Collected data
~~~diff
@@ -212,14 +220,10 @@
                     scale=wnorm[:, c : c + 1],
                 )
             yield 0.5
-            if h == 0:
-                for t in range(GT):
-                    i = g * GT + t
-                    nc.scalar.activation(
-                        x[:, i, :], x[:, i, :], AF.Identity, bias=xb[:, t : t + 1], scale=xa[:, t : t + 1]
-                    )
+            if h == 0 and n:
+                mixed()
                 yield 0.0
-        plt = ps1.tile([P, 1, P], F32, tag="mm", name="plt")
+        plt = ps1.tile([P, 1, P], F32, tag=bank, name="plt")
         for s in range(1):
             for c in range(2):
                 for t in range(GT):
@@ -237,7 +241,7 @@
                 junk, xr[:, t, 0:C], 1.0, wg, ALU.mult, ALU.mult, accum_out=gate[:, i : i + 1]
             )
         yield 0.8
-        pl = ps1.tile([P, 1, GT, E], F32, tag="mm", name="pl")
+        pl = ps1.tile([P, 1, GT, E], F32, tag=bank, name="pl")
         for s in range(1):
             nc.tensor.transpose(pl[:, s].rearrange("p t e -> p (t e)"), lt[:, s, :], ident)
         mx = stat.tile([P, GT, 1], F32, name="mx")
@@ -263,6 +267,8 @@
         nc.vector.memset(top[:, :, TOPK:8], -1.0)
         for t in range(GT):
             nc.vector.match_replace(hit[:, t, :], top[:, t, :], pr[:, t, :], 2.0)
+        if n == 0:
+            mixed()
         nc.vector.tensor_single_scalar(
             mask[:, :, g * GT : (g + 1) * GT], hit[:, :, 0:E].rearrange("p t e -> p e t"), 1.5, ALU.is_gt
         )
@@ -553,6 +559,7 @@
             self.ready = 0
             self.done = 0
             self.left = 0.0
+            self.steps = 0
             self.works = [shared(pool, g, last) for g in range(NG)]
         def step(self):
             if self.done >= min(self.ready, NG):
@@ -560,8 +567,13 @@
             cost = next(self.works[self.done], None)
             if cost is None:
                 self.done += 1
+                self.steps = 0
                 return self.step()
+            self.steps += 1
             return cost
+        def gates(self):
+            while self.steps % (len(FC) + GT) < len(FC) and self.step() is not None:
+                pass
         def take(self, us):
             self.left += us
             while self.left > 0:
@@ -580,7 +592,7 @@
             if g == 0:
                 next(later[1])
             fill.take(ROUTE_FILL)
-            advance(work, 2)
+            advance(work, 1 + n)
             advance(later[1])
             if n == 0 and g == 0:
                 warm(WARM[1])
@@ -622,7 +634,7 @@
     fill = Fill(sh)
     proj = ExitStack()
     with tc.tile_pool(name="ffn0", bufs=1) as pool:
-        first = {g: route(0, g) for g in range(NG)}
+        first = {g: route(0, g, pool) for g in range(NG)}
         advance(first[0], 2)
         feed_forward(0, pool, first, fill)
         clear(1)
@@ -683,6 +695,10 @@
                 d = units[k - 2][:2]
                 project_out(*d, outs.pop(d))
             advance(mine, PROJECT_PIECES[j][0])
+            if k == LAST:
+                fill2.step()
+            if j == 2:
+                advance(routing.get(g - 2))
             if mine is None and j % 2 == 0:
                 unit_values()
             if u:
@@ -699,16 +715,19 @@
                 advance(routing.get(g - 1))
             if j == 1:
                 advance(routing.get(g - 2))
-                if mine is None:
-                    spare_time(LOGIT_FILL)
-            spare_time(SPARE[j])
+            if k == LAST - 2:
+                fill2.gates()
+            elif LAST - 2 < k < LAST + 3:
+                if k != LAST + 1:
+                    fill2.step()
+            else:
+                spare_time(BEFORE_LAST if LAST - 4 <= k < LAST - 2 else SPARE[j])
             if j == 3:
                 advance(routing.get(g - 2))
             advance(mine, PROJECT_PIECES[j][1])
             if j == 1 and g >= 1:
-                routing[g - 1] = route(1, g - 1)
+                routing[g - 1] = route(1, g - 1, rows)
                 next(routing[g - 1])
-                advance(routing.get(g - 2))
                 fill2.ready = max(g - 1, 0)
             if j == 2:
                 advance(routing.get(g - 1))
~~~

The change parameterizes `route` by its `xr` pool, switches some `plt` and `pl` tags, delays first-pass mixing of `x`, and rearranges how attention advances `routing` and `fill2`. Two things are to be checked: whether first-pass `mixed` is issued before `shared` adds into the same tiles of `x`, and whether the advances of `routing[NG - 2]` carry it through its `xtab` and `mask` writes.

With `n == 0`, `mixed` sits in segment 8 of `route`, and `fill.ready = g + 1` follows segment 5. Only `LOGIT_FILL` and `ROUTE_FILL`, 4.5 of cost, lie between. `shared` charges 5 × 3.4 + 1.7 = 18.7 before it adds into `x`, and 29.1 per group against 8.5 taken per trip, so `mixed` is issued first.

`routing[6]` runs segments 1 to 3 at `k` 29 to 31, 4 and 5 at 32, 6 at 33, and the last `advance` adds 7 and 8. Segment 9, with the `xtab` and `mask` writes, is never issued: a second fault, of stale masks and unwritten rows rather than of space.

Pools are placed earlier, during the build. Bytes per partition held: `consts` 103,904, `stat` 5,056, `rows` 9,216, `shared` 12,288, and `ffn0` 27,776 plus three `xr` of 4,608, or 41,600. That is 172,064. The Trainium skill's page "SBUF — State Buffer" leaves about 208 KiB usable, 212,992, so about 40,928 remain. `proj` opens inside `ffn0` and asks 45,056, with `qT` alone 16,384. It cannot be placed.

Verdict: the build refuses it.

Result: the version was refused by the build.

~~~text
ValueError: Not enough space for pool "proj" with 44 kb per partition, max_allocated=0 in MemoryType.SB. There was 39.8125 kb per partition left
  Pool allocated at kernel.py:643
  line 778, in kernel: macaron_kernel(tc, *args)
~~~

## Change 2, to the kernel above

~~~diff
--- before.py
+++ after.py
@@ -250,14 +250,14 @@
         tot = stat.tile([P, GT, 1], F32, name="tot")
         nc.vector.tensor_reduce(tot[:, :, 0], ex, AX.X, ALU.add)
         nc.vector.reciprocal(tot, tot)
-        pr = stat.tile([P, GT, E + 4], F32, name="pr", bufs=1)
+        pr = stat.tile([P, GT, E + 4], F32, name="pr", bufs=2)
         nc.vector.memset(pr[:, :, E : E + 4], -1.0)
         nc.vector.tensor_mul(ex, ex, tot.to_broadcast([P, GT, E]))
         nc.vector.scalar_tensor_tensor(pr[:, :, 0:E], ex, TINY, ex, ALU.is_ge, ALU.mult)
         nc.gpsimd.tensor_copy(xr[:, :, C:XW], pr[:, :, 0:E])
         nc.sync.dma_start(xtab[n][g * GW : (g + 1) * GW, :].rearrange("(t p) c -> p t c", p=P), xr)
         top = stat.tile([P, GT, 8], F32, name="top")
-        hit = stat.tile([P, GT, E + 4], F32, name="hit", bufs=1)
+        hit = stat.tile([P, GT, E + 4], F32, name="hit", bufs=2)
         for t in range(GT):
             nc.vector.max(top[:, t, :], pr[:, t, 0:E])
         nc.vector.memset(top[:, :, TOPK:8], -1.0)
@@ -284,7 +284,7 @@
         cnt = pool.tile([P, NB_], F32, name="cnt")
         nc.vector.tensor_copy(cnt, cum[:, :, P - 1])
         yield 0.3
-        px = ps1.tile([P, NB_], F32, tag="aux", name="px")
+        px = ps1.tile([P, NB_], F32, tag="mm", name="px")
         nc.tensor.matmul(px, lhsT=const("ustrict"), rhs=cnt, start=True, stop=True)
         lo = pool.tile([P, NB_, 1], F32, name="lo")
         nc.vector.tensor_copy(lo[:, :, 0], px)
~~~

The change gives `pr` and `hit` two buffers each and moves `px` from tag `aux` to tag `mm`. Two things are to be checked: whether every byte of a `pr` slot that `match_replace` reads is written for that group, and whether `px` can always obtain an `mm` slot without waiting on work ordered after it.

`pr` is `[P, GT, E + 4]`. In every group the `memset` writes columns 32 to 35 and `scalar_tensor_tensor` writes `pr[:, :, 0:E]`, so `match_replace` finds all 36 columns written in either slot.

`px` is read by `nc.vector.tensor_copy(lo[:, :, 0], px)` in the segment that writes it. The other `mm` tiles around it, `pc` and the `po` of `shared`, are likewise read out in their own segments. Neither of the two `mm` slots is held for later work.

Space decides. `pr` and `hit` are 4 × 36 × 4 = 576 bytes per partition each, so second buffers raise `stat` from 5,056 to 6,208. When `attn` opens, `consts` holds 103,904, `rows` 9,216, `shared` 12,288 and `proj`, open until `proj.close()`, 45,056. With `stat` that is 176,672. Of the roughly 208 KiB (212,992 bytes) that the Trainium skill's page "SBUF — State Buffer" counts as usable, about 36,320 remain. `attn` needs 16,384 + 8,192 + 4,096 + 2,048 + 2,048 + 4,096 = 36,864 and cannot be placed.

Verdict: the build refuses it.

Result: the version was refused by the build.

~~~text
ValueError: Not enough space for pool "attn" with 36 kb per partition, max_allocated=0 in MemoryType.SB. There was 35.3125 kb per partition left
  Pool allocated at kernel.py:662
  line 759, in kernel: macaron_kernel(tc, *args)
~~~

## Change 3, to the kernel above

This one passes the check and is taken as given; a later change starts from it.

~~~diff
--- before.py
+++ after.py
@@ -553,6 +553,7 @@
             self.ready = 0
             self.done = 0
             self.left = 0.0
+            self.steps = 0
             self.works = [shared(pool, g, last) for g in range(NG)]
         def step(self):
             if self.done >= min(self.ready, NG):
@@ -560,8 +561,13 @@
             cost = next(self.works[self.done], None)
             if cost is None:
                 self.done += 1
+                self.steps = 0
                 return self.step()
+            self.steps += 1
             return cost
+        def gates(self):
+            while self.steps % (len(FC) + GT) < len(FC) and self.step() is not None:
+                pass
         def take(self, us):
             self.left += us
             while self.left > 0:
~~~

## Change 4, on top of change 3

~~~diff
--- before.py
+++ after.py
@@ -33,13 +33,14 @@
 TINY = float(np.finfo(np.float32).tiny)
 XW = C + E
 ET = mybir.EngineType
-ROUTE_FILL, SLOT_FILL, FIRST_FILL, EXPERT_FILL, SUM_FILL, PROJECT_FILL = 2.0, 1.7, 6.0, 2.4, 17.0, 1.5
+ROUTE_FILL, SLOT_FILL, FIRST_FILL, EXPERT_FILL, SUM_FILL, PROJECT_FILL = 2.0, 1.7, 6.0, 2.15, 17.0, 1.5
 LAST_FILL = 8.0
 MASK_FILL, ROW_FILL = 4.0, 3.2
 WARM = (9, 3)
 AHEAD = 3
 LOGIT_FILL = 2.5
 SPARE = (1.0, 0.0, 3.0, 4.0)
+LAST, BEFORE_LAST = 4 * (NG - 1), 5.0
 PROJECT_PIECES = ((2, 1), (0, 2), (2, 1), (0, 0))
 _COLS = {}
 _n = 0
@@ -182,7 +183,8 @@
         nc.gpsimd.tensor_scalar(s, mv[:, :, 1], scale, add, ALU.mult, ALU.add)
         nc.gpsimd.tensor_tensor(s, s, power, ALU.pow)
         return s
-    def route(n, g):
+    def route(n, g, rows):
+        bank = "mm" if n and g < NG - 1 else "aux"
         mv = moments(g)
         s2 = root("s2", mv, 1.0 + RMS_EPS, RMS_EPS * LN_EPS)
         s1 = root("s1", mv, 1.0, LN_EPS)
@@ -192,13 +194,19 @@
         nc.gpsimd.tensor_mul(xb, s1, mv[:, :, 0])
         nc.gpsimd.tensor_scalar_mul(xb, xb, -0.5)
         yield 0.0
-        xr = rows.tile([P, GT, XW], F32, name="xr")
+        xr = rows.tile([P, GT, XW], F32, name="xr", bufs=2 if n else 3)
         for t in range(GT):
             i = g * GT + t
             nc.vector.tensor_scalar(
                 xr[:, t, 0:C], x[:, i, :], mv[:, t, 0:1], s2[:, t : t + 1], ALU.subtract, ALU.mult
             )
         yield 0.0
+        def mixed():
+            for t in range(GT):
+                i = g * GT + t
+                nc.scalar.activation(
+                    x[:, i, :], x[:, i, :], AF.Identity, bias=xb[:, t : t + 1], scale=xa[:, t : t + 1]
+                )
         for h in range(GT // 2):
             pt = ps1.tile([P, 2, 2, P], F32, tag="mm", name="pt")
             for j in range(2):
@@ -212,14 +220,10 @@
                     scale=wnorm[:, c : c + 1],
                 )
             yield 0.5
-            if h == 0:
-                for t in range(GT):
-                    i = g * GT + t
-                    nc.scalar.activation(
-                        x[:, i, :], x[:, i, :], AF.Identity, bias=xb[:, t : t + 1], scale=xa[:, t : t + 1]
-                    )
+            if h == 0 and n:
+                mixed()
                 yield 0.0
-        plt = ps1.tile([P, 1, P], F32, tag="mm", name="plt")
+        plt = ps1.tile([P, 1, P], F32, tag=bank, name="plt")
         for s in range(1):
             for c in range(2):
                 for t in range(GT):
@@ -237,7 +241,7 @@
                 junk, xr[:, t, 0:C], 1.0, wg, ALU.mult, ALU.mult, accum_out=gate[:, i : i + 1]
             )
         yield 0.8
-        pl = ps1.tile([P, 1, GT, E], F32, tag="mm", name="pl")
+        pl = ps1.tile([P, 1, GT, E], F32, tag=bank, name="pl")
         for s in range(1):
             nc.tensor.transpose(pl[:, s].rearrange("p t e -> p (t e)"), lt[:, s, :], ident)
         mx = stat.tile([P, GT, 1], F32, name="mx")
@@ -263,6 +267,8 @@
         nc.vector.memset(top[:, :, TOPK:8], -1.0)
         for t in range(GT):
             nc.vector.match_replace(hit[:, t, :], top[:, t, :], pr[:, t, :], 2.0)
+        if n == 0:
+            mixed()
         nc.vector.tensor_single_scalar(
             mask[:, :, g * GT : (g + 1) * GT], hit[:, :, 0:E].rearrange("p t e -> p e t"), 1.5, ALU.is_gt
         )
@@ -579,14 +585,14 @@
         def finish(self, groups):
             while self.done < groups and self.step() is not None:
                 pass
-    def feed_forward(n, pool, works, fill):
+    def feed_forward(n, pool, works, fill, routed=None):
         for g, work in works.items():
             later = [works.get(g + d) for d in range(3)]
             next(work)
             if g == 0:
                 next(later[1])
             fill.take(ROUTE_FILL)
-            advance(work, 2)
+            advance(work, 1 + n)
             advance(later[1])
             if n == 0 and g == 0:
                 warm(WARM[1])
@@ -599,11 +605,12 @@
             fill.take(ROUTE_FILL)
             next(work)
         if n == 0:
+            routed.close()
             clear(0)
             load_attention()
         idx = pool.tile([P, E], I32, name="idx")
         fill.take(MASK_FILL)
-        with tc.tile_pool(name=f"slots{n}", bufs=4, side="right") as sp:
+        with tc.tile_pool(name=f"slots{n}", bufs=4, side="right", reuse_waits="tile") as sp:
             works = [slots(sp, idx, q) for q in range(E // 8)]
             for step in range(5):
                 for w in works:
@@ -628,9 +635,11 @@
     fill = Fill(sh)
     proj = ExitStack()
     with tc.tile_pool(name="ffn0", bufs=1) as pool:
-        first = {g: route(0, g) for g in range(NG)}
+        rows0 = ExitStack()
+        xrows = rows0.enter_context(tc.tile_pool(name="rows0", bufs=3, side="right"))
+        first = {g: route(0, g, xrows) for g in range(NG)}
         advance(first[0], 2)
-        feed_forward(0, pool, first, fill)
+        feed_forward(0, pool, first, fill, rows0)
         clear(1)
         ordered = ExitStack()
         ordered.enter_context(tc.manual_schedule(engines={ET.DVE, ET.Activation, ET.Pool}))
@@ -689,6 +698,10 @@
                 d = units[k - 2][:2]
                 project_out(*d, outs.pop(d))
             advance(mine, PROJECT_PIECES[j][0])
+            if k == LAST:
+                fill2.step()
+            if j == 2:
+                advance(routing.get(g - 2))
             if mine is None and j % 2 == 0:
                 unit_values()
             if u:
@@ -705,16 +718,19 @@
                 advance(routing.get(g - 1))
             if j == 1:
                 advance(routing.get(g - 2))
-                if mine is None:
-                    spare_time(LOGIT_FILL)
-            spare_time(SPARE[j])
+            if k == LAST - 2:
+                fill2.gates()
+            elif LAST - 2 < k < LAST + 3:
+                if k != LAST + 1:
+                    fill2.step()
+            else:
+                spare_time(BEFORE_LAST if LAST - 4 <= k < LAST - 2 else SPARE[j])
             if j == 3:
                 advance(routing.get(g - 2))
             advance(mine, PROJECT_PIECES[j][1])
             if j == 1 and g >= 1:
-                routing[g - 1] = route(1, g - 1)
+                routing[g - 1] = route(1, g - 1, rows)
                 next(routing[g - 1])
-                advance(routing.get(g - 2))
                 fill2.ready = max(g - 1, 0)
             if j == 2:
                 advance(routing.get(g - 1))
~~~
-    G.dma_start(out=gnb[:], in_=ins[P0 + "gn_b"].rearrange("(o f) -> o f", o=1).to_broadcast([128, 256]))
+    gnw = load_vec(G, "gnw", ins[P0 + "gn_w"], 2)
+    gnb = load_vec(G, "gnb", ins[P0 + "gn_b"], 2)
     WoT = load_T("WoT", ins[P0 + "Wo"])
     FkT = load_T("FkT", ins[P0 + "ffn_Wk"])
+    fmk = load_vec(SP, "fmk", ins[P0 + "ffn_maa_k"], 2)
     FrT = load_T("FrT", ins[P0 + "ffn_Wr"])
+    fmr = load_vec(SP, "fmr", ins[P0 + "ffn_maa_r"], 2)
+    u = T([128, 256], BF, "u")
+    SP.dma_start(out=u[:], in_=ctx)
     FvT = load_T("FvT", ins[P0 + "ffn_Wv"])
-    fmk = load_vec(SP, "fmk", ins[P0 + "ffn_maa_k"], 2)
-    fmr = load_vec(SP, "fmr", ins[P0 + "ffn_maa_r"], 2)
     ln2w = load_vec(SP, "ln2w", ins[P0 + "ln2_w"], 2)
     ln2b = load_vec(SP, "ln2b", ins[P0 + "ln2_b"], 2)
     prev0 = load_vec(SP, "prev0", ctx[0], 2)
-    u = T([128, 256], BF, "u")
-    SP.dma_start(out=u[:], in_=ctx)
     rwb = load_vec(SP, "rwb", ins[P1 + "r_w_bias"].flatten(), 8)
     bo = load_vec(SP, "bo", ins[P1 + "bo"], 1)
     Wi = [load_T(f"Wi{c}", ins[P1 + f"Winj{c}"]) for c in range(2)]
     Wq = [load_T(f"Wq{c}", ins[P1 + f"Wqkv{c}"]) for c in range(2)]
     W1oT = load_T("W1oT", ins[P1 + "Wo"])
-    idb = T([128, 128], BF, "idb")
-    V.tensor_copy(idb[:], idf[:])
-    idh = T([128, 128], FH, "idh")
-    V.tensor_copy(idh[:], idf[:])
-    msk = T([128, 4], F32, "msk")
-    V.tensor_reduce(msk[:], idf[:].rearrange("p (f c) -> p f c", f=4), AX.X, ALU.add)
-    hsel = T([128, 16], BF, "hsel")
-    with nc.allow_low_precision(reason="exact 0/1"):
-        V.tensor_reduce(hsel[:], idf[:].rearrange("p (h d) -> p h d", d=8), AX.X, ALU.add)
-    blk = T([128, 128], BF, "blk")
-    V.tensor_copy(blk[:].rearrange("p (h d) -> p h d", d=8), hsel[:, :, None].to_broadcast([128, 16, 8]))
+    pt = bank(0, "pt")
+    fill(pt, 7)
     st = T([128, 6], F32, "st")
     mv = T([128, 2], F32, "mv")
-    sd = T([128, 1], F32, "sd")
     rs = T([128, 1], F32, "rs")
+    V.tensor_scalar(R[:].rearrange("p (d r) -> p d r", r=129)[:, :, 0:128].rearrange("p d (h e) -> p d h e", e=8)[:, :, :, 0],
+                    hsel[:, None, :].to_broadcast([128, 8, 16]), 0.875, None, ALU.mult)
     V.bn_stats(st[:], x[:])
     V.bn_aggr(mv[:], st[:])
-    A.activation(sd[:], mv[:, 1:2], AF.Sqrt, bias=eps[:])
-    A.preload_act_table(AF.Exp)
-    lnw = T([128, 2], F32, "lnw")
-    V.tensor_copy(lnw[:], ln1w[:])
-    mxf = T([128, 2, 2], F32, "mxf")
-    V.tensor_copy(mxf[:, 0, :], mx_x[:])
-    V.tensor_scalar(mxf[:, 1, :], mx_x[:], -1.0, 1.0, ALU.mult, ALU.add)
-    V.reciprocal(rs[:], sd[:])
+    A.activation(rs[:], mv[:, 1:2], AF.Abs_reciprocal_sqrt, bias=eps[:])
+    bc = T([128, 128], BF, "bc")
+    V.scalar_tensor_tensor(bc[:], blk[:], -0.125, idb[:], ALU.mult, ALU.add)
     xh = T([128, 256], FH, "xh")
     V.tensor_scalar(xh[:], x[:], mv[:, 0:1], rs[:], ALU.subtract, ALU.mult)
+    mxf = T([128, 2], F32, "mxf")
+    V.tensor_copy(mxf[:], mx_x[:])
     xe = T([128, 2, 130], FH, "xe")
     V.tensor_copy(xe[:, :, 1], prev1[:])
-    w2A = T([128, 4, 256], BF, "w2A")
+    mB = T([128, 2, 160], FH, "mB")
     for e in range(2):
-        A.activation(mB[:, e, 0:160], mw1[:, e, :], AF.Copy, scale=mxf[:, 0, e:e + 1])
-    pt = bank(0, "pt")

■ Problem to work on ■
Filter the lines above so that only those with the string "placed" remain, then copy them.

■ Final answer ■
Pools are placed earlier, during the build. Bytes per partition held: `consts` 103,904, `stat` 5,056, `rows` 9,216, `shared` 12,288, and `ffn0` 27,776 plus three `xr` of 4,608, or 41,600. That is 172,064. The Trainium skill's page "SBUF — State Buffer" leaves about 208 KiB usable, 212,992, so about 40,928 remain. `proj` opens inside `ffn0` and asks 45,056, with `qT` alone 16,384. It cannot be placed.
Space decides. `pr` and `hit` are 4 × 36 × 4 = 576 bytes per partition each, so second buffers raise `stat` from 5,056 to 6,208. When `attn` opens, `consts` holds 103,904, `rows` 9,216, `shared` 12,288 and `proj`, open until `proj.close()`, 45,056. With `stat` that is 176,672. Of the roughly 208 KiB (212,992 bytes) that the Trainium skill's page "SBUF — State Buffer" counts as usable, about 36,320 remain. `attn` needs 16,384 + 8,192 + 4,096 + 2,048 + 2,048 + 4,096 = 36,864 and cannot be placed.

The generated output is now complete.